PROBLEM TO WORK ON: Scan the data, and whenever a line contains "transpose", copy it.

Items listed in a dataset:
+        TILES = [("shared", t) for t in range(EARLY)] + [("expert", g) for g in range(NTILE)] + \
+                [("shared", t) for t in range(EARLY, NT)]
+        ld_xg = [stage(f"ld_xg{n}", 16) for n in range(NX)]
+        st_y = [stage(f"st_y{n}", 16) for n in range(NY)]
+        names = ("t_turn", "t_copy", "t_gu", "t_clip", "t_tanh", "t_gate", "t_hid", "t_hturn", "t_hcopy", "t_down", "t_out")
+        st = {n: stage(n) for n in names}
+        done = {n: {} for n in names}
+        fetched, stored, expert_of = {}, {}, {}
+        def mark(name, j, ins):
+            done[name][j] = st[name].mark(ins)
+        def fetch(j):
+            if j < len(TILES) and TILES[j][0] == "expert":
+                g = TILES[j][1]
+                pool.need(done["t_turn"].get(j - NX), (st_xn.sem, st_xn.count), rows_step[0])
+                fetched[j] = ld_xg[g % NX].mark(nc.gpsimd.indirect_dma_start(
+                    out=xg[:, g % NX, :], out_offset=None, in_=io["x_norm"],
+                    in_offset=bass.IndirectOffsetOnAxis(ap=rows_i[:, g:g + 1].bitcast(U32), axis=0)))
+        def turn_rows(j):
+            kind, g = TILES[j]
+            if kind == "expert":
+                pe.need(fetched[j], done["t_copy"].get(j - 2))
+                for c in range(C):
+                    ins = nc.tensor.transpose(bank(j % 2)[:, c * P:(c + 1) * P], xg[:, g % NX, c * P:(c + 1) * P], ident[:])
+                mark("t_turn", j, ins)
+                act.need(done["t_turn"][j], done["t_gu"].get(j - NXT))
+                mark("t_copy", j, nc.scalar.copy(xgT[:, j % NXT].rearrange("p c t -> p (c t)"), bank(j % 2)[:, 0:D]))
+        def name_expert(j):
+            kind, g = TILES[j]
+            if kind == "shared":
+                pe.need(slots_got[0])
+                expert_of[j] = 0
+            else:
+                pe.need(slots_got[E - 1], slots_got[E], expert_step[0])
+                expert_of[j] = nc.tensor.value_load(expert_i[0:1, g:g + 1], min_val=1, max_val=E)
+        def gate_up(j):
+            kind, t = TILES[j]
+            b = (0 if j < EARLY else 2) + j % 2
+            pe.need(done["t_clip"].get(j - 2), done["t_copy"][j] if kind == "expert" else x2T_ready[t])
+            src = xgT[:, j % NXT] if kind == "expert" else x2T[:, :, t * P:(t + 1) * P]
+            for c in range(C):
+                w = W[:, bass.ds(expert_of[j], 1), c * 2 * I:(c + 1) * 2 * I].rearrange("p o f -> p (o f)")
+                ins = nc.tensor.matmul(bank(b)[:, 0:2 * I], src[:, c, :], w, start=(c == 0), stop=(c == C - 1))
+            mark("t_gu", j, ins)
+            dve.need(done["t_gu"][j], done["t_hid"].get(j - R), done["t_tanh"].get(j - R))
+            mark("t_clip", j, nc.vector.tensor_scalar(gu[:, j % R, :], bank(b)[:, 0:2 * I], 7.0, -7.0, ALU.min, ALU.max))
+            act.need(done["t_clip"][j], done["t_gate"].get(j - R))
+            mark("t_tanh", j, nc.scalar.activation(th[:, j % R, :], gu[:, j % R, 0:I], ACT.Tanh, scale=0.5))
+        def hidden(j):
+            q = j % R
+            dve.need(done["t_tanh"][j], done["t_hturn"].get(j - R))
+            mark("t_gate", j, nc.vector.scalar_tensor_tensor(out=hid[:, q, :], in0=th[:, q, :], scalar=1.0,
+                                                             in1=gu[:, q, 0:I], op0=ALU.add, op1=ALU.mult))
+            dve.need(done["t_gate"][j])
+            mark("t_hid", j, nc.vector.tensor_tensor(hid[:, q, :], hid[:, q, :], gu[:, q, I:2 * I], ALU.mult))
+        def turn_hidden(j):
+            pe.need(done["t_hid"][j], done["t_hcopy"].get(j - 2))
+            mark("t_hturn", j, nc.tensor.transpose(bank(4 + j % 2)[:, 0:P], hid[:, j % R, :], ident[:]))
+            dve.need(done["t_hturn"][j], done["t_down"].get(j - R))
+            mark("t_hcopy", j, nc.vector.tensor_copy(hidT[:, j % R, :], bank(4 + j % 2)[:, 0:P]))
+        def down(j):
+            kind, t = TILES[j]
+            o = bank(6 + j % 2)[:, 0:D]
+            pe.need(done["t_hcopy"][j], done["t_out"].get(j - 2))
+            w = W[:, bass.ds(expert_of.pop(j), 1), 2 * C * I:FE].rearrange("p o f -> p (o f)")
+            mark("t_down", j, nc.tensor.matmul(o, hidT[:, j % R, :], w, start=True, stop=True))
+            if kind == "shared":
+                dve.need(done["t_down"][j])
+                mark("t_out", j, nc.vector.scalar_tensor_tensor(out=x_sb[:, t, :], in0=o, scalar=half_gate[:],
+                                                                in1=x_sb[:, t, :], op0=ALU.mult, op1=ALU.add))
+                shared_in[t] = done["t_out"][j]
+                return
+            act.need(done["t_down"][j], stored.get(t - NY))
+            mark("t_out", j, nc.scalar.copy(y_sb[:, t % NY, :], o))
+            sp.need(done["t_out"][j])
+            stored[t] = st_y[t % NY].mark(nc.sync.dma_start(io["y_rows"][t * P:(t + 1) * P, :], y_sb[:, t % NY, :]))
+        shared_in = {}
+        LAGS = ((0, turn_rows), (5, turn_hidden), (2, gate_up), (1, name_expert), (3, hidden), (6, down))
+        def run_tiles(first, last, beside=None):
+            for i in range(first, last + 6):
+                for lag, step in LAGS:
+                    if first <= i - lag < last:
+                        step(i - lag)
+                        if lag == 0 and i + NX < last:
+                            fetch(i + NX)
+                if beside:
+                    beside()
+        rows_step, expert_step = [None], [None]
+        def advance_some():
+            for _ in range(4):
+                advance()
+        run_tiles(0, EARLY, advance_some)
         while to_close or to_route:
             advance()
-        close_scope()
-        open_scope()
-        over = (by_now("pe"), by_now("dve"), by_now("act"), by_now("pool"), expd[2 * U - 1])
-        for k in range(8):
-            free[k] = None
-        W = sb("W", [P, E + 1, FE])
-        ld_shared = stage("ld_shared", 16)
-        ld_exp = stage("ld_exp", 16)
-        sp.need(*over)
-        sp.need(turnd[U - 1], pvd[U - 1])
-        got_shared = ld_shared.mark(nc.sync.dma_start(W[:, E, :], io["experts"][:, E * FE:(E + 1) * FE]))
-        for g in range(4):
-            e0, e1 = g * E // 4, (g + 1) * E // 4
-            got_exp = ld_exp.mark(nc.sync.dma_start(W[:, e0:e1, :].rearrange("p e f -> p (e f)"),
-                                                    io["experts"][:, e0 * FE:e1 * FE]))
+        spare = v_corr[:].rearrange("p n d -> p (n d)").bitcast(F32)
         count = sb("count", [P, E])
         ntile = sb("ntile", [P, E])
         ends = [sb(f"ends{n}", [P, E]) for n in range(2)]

REPLY:
+                    ins = nc.tensor.transpose(bank(j % 2)[:, c * P:(c + 1) * P], xg[:, g % NX, c * P:(c + 1) * P], ident[:])
+            mark("t_hturn", j, nc.tensor.transpose(bank(4 + j % 2)[:, 0:P], hid[:, j % R, :], ident[:]))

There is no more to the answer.